Report: National Parks Serve as Powerful Economic Engines

By Beacon Staff

This week the Beacon detailed the possible ramifications of further budget cuts to national parks.

Further information has emerged recently regarding the economic impact that national parks have on the economy.

More than four million national park visitors in Montana in 2011 spent $285 million and supported 4,561 jobs in the state, according to a new National Park Service report.

“The national parks of Montana are exceptional places – from the richly scenic wilds of Glacier to the profoundly historic and emblematic Little Bighorn Battlefield. The attraction of these six natural and cultural crown jewels as havens for relaxation, exercise and learning about our national story is undeniable,” said John Wessels, regional director for the Park Service’s eight-state Intermountain Region, which includes Montana.

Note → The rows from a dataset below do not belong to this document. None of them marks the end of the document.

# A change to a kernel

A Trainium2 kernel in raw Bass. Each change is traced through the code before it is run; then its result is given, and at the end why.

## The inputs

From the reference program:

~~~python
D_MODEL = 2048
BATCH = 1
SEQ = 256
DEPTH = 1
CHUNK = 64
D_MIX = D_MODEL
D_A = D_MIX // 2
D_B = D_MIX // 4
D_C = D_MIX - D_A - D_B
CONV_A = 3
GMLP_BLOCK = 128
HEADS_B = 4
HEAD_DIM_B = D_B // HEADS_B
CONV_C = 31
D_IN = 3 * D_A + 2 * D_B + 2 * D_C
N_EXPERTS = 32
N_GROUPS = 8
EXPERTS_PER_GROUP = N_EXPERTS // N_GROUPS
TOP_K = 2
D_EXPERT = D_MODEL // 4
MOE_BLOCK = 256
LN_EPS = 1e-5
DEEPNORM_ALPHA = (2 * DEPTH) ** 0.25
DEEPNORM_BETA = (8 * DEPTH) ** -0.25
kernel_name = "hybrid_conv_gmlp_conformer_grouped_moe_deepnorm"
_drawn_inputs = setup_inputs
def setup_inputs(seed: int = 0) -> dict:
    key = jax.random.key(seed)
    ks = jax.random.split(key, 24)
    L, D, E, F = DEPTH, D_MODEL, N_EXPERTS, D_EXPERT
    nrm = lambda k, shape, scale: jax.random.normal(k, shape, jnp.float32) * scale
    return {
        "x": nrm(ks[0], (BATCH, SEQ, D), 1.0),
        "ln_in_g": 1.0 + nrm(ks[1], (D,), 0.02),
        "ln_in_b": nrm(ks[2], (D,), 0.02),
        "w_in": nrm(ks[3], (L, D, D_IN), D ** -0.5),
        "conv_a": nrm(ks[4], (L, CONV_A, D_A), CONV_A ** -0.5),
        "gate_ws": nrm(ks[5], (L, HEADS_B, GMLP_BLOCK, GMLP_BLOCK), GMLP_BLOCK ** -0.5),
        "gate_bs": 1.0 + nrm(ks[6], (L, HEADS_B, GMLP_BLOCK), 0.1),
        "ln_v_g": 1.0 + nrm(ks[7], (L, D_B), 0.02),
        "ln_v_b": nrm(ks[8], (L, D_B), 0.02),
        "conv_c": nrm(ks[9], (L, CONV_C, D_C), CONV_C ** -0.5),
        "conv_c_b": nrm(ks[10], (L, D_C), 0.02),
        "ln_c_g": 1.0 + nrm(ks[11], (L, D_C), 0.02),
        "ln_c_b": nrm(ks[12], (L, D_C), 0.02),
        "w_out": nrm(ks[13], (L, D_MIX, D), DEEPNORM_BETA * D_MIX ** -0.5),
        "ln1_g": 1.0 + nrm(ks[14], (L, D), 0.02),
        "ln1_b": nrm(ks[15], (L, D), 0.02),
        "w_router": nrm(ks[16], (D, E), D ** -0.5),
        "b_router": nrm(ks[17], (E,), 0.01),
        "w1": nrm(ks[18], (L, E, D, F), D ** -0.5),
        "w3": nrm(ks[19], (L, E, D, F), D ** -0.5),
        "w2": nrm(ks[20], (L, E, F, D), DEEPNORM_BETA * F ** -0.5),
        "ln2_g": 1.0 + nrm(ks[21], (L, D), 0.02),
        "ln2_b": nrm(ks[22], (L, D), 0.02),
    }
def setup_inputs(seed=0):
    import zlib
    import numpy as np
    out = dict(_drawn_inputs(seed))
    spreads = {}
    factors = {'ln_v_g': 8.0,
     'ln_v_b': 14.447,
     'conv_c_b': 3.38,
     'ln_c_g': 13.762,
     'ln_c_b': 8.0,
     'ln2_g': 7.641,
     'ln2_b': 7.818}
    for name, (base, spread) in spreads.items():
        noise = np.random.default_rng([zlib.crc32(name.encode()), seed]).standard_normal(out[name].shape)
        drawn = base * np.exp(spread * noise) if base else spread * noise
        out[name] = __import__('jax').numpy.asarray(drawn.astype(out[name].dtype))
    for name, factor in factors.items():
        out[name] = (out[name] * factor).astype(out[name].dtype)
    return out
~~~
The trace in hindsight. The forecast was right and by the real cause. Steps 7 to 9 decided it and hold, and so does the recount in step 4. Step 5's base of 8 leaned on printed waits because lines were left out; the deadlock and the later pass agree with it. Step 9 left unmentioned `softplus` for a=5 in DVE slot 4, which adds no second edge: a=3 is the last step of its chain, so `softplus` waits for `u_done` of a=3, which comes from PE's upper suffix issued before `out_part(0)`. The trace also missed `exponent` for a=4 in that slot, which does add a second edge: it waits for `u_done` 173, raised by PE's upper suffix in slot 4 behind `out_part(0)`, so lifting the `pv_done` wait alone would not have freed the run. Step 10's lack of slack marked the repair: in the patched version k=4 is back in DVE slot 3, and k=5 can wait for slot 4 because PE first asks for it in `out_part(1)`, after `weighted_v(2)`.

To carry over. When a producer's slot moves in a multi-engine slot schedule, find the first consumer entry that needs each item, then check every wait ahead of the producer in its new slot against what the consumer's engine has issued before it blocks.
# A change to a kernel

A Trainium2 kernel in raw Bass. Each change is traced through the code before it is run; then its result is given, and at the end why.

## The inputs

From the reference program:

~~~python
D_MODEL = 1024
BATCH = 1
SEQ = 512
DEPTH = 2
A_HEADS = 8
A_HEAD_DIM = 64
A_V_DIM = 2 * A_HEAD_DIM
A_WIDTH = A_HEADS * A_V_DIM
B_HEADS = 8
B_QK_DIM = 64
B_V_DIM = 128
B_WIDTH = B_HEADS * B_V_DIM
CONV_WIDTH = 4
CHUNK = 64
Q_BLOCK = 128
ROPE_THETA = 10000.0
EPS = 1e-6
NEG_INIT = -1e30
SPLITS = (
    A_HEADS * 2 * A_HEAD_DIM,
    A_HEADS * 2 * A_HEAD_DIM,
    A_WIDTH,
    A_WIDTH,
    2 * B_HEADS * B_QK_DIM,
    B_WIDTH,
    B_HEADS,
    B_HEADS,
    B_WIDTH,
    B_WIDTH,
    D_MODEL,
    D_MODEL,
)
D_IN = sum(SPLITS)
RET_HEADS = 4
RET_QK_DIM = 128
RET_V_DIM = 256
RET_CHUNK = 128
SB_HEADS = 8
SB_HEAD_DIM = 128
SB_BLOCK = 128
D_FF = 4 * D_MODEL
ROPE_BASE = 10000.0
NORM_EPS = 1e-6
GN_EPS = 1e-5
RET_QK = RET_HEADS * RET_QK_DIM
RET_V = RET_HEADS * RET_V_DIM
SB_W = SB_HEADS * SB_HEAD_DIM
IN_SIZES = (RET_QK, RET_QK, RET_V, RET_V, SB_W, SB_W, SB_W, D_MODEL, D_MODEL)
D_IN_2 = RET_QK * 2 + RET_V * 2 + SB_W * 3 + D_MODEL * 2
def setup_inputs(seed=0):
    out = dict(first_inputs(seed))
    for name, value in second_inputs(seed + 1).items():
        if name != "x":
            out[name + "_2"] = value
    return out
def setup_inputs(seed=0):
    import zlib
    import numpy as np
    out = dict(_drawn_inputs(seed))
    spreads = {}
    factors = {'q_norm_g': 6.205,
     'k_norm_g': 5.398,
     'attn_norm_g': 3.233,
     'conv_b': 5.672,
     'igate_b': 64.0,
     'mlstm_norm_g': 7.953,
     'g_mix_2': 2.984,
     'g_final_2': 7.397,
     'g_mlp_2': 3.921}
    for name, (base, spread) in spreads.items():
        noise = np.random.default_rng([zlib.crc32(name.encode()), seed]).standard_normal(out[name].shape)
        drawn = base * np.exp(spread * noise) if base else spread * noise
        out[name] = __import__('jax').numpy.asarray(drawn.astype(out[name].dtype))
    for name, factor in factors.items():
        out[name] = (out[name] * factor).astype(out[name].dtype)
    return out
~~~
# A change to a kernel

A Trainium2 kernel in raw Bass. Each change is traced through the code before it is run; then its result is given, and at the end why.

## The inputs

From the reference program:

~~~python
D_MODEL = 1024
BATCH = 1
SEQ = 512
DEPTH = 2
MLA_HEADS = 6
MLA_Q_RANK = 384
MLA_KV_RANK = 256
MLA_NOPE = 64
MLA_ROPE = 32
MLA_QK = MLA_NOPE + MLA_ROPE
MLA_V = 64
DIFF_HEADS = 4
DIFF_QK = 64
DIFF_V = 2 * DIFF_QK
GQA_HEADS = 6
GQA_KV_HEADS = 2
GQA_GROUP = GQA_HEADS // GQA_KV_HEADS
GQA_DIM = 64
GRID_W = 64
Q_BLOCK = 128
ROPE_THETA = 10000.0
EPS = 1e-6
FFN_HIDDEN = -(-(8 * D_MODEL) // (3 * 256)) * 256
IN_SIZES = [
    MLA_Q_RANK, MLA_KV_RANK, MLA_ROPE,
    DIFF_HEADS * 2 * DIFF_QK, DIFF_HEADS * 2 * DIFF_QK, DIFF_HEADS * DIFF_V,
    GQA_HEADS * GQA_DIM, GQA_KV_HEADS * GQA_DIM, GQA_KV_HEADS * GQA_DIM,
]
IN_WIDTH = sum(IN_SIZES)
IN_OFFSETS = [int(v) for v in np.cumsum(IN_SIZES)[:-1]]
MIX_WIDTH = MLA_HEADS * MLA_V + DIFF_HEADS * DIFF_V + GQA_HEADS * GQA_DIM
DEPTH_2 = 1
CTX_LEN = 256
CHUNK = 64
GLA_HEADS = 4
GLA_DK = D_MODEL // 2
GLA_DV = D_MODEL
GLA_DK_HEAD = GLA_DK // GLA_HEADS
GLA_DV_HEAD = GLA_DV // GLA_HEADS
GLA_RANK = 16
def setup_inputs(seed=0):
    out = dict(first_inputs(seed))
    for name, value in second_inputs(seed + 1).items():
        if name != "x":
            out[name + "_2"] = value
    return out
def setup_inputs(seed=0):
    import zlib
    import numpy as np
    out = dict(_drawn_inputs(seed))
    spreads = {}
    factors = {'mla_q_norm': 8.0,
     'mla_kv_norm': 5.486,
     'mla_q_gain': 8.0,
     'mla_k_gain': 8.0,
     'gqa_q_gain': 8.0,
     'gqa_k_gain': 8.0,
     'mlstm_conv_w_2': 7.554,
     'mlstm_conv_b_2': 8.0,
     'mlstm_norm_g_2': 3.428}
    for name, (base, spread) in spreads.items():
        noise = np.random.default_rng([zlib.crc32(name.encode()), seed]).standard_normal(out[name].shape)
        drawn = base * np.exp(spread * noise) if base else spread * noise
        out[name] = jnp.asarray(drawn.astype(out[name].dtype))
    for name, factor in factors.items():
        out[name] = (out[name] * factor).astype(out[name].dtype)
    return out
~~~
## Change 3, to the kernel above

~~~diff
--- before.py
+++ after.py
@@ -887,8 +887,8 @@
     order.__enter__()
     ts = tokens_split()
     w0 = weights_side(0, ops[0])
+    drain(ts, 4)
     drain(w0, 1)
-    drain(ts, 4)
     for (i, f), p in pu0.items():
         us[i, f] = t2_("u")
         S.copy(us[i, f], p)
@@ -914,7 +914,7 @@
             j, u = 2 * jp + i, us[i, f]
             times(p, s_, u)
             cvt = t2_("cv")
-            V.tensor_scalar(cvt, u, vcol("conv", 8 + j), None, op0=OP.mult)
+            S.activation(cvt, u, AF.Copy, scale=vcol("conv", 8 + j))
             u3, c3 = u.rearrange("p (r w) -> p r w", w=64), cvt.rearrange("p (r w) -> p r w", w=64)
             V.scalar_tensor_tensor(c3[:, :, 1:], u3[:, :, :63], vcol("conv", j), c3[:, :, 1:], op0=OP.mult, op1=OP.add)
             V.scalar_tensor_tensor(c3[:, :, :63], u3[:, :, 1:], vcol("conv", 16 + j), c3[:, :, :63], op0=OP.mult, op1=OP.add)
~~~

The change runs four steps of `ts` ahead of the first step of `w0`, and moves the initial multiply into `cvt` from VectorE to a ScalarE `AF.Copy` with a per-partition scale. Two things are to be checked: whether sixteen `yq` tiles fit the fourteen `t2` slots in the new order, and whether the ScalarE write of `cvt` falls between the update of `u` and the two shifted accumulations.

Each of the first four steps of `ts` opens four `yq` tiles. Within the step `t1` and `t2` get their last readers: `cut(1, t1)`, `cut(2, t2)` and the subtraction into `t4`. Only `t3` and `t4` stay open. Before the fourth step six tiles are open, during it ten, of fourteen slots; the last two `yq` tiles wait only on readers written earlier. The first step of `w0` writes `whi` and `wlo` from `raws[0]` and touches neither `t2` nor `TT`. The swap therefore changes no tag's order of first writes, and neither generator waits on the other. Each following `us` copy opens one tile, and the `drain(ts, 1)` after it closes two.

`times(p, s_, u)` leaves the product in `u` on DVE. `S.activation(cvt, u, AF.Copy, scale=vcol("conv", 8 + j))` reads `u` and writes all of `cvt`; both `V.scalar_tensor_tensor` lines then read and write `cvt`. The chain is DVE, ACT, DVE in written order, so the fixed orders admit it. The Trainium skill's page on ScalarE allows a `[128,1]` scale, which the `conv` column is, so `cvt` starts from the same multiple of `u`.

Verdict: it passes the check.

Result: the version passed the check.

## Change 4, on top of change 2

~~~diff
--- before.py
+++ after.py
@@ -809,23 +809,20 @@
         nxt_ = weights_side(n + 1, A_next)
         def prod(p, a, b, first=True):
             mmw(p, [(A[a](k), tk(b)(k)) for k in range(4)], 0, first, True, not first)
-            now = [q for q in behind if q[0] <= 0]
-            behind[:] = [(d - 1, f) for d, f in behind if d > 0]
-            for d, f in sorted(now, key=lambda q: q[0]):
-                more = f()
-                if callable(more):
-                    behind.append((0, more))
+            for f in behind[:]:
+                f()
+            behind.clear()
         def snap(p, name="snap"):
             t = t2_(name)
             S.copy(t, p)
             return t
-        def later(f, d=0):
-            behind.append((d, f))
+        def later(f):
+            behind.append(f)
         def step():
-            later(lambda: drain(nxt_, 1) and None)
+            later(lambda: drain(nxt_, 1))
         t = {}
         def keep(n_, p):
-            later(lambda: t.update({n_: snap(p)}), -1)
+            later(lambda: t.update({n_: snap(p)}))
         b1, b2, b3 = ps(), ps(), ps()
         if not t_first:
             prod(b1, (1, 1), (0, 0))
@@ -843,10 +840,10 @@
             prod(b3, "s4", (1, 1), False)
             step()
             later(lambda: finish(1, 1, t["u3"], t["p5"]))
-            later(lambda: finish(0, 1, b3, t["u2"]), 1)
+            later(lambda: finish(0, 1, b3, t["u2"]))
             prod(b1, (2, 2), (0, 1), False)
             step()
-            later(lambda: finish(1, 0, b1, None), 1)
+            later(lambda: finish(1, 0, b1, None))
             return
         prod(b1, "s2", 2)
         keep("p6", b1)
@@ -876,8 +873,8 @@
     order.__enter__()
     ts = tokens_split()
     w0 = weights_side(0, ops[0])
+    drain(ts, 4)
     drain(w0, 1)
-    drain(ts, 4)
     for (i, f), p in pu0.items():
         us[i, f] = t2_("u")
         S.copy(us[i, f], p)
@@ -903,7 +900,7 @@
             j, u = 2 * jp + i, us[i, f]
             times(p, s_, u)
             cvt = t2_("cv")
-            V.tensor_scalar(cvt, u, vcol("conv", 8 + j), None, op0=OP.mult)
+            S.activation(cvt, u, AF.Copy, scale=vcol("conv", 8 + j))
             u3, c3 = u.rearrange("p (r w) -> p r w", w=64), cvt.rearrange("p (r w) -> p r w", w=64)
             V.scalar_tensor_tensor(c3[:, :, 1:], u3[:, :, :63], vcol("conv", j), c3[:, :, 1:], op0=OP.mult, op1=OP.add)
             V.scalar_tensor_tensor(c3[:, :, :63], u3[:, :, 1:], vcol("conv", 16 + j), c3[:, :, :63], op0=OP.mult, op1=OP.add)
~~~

“Montana’s millions of park visitors, and the people of the state who live and work in communities near its national parks, are investors in these treasures of our heritage,” Wessels said.

Montana’s national parks include Glacier National Park; Yellowstone National Park; Little Bighorn Battlefield National Monument; Grant-Kohrs Ranch National Historic Site; Big Hole National Battlefield, and Bighorn Canyon National Recreation Area. In 2011, these parks welcomed a combined 4,061,967 visitors.

Nationwide, visitors to the 398 units of the NPS had a combined $30 billion economic benefit that supported 252,000 jobs.

The statistics for 2011 are based on the spending of nearly 279 million national park visitors; more than one third of that total spending, or $13 billion, went directly into communities within 60 miles of a park. The numbers are on par with previous years.

According to the report, most visitor spending supports jobs in lodging, food, and beverage service (63 percent). Other spending categories include recreation and entertainment (17 percent), other retail (11 percent), transportation and fuel (7 percent) and wholesale and manufacturing (2 percent).

“Places like the Grand Canyon or the Statue of Liberty take our breath away and inspire us with their beauty and history, but our national parks also serve as anchors for our nation’s economy,” said Secretary of the Interior Ken Salazar. “People who visit parks need transportation, places to stay, and meals to eat – all of which support businesses and provide jobs in local communities.”

Salazar and National Park Service Director Jonathan B. Jarvis spoke earlier this week about the possible effects of mandatory budget cuts under sequestration. The cuts would result in reduced hours of operation for visitor centers, shorter seasons, and possibly closing campgrounds, hiking trails, and other recreational areas when there is insufficient staff to ensure the protection of visitors, staff and resources.

The peer-reviewed visitor spending analysis was conducted by Yue Cui, Ed Mahoney, and Teresa Herbowicz of Michigan State University for the National Park Service. The report shows $13 billion of direct spending by 279 million national park visitors in communities within 60 miles of a park. This spending supported 252,000 jobs, most of which also are in communities near national parks. Park visitor spending had a combined $30 billion impact on the U.S. economy as a whole.

The reduced services will have a direct impact on the local communities and businesses that depend on the income generated from visitors to America’s public lands, according to the NPS.